UPDATE: The Chicago Bears made the news official early Wednesday morning.
LM: It’s official: Marc Trestman has been named the 14th head coach in Chicago #Bears history.
— Chicago Bears (@ChicagoBears) January 16, 2013
Turns out Jimmy Johnson was right all along. Many in the sports community scoffed at Johnson when he confidently tweeted that Marc Trestman would be the next head coach of the Chicago Bears. Less than a week after that tweet, Trestman has been hired as the next head coach of the Bears, per Brad Biggs of the Chicago Tribune.
An NFL source just told me #Bears will hire Marc Trestman as the next head coach.
— Brad Biggs (@BradBiggs) January 16, 2013
Trestman emerged as the leading candidate of a group of three coaches in Chicago. Along with Trestman it was believed that Colts offensive coordinator Bruce Arians and Seahawks offensive coordinator Darrell Bevell were also finalists to get the job. Bevell has drawn interest from Arizona and Arians may become a bigger player in Philadelphia and Jacksonville as the Cardinals, Jaguars and Eagles are the only teams left without a head coach.
But for the Bears, Trestman seems to be their man. He was a dark horse when his name was first brought up and while he’s an unconventional choice, that doesn’t mean he’s the wrong one. Trestman lead the Montreal Alouettes of the CFL to three Grey Cup in the last five years and has come away victorious twice.

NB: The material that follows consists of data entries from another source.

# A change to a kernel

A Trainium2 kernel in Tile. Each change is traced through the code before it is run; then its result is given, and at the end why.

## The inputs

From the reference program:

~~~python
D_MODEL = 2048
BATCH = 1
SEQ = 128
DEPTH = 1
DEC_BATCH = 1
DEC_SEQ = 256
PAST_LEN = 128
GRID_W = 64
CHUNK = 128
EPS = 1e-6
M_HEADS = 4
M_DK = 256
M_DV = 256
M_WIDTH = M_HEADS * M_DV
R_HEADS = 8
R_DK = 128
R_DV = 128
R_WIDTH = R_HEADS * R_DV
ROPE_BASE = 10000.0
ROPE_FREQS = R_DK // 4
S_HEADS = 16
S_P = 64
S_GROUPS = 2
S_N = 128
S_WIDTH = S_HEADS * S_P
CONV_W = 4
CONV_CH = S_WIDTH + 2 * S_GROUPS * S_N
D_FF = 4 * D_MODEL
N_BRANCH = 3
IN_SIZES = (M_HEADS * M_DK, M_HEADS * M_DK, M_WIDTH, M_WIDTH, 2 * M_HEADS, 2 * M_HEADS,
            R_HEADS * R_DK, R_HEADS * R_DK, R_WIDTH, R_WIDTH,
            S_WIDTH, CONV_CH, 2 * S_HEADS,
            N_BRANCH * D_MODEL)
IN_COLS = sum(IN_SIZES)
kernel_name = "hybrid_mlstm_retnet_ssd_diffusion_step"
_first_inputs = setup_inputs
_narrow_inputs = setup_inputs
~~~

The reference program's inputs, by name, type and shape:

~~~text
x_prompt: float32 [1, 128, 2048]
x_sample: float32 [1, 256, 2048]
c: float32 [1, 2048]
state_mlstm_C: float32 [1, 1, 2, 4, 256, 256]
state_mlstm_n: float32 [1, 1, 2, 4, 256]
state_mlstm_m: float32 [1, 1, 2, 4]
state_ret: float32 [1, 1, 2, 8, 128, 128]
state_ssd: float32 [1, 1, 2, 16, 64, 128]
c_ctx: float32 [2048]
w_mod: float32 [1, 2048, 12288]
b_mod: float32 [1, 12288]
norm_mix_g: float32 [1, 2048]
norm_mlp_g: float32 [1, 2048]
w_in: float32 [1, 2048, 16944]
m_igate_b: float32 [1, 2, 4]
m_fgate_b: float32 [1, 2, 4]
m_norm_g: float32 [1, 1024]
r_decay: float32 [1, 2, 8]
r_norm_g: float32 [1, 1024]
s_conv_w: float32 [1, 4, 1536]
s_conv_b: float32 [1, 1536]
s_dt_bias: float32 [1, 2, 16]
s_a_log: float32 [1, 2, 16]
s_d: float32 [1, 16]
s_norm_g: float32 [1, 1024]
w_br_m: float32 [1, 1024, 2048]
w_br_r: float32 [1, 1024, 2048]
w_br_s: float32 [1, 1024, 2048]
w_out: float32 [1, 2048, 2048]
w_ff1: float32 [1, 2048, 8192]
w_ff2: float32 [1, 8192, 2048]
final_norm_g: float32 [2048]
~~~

While it may just be the Grey Cup, Trestman has done a lot more winning than the Bears have lately.
It’s largely believed that Trestman will hang on to defensive coordinator Rod Marinelli. Keeping Marinelli means that an aged defensive unit will have some continuity heading into next season and Trestman can put off worrying about totally rebuilding that side of the ball until next offseason at the earliest.
Hiring Trestman is a gutsy call by Phil Emery and the Bears. But Chicago’s focus in this search was to beef up their offense, and Trestman’s resume speaks for itself. He started as the quarterbacks coach at the University of Miami under Jimmy Johnson where he produced Bernie Kosar. After moving onto the NFL, Trestman was behind the success of Scott Mitchell in Detroit and Jake Plummer in Arizona, he worked with Steve Young in San Francisco and guided Rich Gannon in Oakland during his MVP season in 2002.
Trestman may not be the flashiest hire, but given what the Bears need and what Trestman brings to the table, the move makes total and complete sense.